CDD-11

10.7K 805 11
                                    


Enes memejamkan matanya yang terasa perih akibat menangis, hatinya sedikit lebih tenang selepas mangadu pada Allah, tempat bergantung baginya karena tidak ada yang bisa di mintai pertolongan kecuali Allah, tida ada tempat bergantung kecuali Allah, tidak ada yang di seru dalam do'a kecuali Allah. Seluruh ibadah hanya untuk-Nya dan hanya karena-Nya.

Bukan saat sedih saja kita baru ingat bahwa Allah ada tapi saat kita dalam masa bahagiapun kita harus mengingat-Nya, karena sudah pasti jika kita selalu mengingat Allah, Allah pun akan selalu mengingat kita.

Rasa kantuk perlahan menghinggapi membuat Enes mengerjapkan matanya beberapa kali, ia merapalkan do'a dan berharap hati esok ia bisa menyelesaikan masalahnya, dan beberapa menit berlalu Enes sudah terbuai mimpi.

Sampa-sampai mendengar suara pintu terbuka dan menampakan sosok suaminya yang memandangnya sendu, menyesal saat melihat wajah istrinya yang sembab dengan kelopak mata membesar.

Aqib mengelus pelan mata itu, mengecupnya ringan, apa sikapnya sudah keterlaluan? Hingga membuat wanitanya bersedih seperti ini. Apa ia telah lalai menjadi suami ? hingga membuat istrinya menangis.

Ya Allah sungguh tak ada secuil pun niat untuk membuat istrinya bersedih, ia hanya terlalu bingung tak tau harus bagaimana?.

Ia tak mau keluarganya di cap matrealistis, ia tak mau membuat Ibunya bersedih dengan prasangka orang. Tapi juga ia tak mau membuat istrinya bersedih.

Aqib merengkuh tubuh Enes, ia mengelus pelan punggung Enes saat istrinya terlihat terganggu dengan ulahnya. Saat Enes mulai terlihat kembali tenang di pelukannya, Aqib mengecup keningnya cukup lama sebelum ikut memejamkan matanya.

****

Enes mengerjapkan matanya dan suara Aqib  yang tengah membaca Kitabullah langsung membuat Enes terududuk, mata bulatnya yang kini agak sipit karena efek menangis melihat jam yang menempel di tembok, jam dua lewat empat puluh pagi.

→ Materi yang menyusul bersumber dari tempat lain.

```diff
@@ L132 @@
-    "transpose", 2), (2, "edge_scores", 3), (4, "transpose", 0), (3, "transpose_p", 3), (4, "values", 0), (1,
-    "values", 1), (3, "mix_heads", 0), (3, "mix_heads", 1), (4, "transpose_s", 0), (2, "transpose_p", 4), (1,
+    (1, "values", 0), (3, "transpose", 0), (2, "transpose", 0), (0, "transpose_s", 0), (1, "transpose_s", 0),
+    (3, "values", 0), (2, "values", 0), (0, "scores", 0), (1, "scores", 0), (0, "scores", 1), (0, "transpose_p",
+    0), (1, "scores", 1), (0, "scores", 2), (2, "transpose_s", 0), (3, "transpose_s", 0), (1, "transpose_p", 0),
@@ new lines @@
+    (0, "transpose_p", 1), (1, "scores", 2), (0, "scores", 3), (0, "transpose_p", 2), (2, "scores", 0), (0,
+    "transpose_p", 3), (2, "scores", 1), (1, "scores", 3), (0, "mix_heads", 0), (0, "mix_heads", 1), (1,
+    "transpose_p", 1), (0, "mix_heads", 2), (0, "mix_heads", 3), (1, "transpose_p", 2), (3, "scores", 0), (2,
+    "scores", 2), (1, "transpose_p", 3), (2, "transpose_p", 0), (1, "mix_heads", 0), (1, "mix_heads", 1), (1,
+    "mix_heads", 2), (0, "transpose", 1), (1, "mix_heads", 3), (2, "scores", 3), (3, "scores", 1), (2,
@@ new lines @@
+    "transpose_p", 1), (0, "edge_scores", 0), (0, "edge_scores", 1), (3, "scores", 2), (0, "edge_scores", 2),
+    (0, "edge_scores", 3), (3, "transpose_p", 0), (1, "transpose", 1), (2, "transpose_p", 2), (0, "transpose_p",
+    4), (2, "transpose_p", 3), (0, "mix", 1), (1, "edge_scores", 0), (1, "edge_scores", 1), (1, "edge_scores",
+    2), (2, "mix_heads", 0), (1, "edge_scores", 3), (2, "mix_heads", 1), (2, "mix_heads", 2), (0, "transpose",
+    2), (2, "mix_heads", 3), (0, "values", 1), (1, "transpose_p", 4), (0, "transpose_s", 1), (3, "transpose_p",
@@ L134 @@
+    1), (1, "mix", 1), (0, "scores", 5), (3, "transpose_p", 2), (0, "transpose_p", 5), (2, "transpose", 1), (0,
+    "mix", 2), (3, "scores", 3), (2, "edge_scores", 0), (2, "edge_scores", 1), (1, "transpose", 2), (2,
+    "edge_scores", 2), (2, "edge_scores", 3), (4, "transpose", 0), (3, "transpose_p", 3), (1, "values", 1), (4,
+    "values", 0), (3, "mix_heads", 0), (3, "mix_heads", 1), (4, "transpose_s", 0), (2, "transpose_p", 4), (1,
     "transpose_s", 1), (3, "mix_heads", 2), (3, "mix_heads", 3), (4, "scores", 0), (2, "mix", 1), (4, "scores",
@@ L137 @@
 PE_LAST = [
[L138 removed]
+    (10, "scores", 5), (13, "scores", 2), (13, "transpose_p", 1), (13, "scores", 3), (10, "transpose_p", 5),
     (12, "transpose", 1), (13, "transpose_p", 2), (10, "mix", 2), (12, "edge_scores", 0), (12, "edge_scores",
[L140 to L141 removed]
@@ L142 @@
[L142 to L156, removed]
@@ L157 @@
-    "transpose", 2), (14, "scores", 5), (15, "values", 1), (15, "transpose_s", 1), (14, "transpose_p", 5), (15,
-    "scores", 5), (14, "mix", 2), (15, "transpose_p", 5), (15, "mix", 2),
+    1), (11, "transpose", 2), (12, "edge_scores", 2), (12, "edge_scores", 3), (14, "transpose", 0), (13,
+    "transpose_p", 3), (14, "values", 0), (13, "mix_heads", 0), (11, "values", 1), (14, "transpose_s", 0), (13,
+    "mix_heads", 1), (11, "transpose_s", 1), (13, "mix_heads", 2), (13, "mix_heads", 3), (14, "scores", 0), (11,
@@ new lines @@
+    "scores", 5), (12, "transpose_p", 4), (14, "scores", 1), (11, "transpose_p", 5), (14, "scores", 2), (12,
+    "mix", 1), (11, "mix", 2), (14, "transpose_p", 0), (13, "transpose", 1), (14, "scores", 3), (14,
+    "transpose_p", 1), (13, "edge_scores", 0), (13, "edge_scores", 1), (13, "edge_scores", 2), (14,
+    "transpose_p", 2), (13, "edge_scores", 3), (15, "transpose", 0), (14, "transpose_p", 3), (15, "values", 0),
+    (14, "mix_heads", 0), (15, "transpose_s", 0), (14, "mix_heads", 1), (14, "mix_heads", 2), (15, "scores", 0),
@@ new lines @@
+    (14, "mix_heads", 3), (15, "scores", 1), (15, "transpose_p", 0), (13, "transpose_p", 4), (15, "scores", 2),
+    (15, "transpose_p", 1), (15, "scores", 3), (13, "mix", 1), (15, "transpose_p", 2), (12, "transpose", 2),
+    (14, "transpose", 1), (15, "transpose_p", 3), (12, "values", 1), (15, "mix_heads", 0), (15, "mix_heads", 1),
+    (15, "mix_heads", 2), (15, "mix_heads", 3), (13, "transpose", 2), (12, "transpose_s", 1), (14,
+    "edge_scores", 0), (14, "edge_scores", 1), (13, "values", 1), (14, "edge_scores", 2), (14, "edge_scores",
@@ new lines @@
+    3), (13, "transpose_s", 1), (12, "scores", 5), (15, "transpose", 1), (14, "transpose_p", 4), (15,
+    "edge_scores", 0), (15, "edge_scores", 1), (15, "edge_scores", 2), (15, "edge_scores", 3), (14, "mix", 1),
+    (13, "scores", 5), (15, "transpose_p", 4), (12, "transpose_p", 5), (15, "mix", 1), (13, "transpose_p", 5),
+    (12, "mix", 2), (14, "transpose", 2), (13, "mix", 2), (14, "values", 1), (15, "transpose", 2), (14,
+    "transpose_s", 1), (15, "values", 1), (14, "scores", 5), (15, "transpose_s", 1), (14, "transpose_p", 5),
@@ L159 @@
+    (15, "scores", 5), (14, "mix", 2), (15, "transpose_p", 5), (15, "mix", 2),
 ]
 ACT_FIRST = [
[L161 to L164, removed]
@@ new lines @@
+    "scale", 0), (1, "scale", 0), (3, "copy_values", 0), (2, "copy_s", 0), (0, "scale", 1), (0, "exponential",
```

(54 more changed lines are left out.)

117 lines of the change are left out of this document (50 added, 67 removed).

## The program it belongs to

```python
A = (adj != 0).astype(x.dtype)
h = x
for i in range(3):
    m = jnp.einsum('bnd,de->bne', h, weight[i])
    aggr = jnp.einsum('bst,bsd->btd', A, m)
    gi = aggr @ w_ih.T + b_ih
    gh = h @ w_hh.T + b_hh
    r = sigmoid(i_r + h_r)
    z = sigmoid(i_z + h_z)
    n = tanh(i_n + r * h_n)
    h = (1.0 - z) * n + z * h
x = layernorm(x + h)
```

Beralih Enes memandang Aqib yang terlihat begitu khusu, ia menghela nafas pelan sebelum turun dari ranjang dan melangkah ke kamar mandi untuk mengambil wudhu, ia juga mau qiyamullail.

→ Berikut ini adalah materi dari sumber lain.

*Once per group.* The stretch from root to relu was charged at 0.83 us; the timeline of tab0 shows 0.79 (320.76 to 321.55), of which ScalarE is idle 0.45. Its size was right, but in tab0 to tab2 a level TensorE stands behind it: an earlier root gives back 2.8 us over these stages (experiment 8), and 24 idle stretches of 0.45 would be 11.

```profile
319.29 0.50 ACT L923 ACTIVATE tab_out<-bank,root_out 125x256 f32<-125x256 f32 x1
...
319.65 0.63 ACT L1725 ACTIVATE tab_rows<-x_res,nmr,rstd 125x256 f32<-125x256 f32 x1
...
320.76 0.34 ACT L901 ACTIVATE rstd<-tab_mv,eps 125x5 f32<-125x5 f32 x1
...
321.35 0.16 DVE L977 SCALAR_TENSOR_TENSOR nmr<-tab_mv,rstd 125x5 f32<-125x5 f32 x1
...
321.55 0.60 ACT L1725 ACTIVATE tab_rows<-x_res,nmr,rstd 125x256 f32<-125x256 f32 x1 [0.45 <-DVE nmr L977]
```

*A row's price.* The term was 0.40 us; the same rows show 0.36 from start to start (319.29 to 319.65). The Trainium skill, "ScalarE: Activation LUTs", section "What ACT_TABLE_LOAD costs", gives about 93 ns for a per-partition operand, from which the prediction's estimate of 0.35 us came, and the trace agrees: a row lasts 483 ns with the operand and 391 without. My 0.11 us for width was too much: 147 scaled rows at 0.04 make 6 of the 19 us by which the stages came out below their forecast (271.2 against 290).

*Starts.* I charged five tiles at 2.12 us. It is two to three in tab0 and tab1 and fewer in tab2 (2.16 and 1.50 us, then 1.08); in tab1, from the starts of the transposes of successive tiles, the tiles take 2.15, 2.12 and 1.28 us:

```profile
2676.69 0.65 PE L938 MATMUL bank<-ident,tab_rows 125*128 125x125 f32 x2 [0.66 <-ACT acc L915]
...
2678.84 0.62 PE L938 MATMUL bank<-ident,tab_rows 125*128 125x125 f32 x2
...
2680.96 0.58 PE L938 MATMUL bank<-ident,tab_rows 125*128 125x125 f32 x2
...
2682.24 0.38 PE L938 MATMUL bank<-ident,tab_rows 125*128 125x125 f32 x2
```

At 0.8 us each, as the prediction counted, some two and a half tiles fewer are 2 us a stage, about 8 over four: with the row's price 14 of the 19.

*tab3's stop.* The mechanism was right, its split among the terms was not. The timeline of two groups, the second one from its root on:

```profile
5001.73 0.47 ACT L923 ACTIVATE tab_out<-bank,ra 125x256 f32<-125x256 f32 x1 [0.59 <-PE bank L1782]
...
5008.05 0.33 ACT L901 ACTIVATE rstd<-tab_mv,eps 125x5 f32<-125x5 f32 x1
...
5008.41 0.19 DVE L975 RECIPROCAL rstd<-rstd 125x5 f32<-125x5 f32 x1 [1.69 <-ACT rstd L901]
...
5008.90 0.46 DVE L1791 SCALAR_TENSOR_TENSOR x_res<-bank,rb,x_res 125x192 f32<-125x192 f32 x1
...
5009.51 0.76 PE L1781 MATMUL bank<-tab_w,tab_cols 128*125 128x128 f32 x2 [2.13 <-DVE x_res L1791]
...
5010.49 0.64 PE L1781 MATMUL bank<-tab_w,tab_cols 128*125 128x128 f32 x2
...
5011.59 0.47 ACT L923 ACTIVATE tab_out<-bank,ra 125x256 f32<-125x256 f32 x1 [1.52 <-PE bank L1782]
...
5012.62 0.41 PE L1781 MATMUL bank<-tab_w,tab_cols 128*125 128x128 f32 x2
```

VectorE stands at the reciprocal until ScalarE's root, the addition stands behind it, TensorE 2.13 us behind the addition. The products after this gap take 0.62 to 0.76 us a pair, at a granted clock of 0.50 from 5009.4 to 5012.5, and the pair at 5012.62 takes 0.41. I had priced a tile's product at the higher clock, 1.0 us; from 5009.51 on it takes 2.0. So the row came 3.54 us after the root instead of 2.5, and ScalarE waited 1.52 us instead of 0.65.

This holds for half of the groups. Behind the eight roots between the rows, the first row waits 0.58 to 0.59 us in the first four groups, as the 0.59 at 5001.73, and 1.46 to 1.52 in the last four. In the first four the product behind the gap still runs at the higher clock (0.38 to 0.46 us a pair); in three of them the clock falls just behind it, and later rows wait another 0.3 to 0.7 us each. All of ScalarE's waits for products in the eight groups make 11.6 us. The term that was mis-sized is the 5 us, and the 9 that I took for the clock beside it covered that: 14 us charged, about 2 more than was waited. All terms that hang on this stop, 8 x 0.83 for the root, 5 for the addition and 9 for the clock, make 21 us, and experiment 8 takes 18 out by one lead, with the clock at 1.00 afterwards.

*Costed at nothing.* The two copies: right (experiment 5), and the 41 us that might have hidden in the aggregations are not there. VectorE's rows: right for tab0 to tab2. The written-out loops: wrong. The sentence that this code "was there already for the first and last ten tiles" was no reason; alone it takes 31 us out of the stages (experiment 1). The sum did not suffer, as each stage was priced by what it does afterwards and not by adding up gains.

Enes menggelar sajadah tak jauh dari suaminya, membuat Aqib menghentikan bacaannya untuk menoleh dan memandang istrinya yang hendak solat, lalu melanjutkan bacaannya namun dengan folume kecil agar tak menganggu ke-khusuan Enes.

hingga beberapa saat berlalu Aqib kembali menghentikan bacaanya saat merasakan pelukan istrinya dari belakang, Aqib tersenyum tipis lalu mengelus lengan yang membelit tubuhnya dengan pelan lalu kembali melanjutkan bacaanya.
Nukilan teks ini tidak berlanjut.